Обычно нам везло — в глаз попали только один раз, да и то в слезоточивый канал.

Самыми большими героями после блатных у нас считались моряки и летчики, но где-то классе в восьмом я узнал, что самые восхитительные парни — это физики: они сражаются с грозой, прыгают с парашютом, гоняют на мотоциклах, кутят, обольщают красавиц, сыплют остротами — и вдобавок еще и офигительно умные: я понял, что, кровь из носу, должен прорваться к этим небожителям. И когда я понял, что физики офигительны, я впервые всерьез взялся за книжки и через год вышел в чемпионы области сразу по физике и математике. Это было уже в областном Акдалинске. На Всесибирской олимпиаде в Кургане я занял, правда, только третье место, но зато познакомился с самыми лучшими на свете пацанами. Веселые, смелые — у нас тоже такие были. Но таких умных я еще не видел. Правда, и я отличился — единственный решил задачу со струей воды. Уж и не помню, в чем там было дело, главное — я понял, что должен заниматься гидродинамикой. А еще меня чаровало слово плазма, и где-то я вычитал, что помесь гидродинамики с плазмой зовется магнитной гидродинамикой. Так вот для чего я создан — для магнитной гидродинамики!

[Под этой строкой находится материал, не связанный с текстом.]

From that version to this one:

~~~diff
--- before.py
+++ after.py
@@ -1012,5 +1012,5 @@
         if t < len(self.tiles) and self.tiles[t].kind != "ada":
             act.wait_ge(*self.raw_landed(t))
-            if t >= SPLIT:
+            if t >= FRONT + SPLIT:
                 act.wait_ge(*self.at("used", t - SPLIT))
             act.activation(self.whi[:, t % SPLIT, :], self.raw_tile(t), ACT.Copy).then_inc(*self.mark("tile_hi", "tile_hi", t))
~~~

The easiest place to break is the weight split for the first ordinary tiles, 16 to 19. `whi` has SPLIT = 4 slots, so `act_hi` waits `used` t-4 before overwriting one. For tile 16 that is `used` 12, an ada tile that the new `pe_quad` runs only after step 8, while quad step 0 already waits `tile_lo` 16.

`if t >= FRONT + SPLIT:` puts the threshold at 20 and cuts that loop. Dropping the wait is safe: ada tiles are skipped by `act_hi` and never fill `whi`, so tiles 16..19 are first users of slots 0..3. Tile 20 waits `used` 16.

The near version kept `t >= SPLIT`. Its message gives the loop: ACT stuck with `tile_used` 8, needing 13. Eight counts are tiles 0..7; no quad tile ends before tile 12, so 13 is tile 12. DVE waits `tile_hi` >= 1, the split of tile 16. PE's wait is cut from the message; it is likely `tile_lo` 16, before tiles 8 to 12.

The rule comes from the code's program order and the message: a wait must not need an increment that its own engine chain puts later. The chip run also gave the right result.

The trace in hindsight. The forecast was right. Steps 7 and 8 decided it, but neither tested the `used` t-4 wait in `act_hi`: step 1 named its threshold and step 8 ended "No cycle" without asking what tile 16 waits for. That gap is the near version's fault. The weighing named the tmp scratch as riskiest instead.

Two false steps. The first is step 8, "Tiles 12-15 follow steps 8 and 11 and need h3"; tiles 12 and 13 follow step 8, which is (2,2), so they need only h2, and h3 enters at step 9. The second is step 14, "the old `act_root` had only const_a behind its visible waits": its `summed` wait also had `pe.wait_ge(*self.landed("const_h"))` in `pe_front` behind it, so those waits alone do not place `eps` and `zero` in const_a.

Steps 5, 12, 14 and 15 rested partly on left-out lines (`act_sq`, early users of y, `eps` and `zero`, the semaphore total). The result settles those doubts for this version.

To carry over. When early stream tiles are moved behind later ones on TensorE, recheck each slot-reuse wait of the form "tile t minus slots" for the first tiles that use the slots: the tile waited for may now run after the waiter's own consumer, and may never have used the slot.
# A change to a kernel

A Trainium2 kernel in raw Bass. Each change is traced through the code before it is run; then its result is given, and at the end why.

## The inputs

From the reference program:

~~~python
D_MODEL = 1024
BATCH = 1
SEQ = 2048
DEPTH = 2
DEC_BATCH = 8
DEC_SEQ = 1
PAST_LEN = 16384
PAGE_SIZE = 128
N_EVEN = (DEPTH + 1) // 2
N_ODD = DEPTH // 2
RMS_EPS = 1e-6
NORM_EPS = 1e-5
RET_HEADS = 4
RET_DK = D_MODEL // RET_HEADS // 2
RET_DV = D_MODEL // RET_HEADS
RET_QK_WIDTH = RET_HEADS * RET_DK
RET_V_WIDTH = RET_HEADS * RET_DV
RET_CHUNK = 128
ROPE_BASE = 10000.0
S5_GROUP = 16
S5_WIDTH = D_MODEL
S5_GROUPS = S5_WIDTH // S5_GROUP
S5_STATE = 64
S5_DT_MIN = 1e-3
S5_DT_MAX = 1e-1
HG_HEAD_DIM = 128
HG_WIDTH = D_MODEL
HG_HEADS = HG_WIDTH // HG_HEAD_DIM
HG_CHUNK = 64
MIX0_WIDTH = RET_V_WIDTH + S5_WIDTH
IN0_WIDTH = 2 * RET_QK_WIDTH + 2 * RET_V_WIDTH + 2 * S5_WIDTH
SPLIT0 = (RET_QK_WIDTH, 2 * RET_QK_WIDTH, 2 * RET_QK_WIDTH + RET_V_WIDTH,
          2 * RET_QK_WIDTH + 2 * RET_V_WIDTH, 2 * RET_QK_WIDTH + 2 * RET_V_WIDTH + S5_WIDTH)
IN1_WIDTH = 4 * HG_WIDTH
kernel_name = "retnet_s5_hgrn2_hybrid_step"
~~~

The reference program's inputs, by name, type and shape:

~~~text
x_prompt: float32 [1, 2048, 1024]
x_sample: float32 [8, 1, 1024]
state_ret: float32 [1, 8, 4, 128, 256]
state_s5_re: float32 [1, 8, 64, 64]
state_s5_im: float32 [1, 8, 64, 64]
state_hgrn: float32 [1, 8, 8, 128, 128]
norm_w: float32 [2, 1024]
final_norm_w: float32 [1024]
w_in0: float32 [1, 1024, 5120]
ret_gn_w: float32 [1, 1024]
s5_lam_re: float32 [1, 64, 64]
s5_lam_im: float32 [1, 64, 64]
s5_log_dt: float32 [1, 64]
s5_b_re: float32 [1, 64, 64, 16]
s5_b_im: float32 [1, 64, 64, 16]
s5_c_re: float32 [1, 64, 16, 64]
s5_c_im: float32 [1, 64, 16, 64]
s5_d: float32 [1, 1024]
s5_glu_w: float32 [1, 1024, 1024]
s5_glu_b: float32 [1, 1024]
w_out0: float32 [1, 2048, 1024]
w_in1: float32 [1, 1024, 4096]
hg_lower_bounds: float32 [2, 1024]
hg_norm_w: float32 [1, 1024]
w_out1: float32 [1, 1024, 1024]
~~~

Несмотря на мамино сопротивление — отобьюсь от рук — и при полном папином одобрении я перешел в заочную школу, чтобы за год добить сразу два класса — хрустальный дворец науки на сияющей вершине манил меня к себе. Теперь школа мне больше не докучала своими историями-географиями — за все автоматом выставляла пятерки, а потом еще и выдала серебряную медаль, которой я с пацанами успел поиграть в переворачивание монет, и в итоге я рванул так, что на олимпиаде в Алма-Ате по физике занял уже первое место.

Получив еще и урок социальной премудрости. У двух пацанов оказались совершенно одинаковые работы, явно списанные друг у друга, и в назидание остальным грамот никому выдавать не стали. Но один ражий будущий физик — впервые увиденный типаж — напористо прогудел, что самый большой балл — шестнадцать — набрала одна баба. (Ангел тоже как-то назвал Цветаеву гениальной бабой — грубое слово бабаподчеркивало недосягаемость гениально­сти.) «Как, у меня восемнадцать!» — возмутился я, но он только отмахнулся. Тогда-то я впервые и увидел, что не так важно сделать, как пропиарить.

Должен признаться, на акдалинском асфальте я оторвался от народа: на истощившемся, но все еще золотоносном руднике моей очень малой родины я наслаждался таким совершенным ощущением социальной полноценности, что никакая книга не могла особенно глубоко меня перепахать — это удел отщепенцев. Когда я перемахивал через ограду на танцплощадку в непроглядных зарослях горсада, меня радостно зазывали со всех сторон: «Санек, гони к нам! Санчик, жми сюда!», — чего еще нужно для счастья? А если я просил закурить, сигареты «Стрела» от слова «стрелять» протягивались мне со всех сторон (тем более охотно, что я, как всем было известно, не курил). Здесь все были свои. А в Акдалинске все были чужие. Было: идешь по улице, и редко-редко незнакомое лицо, а стало: редко-редко знакомое. А для человека нет более удручающего впечатления, чем встреча с человеком, которому он безразличен.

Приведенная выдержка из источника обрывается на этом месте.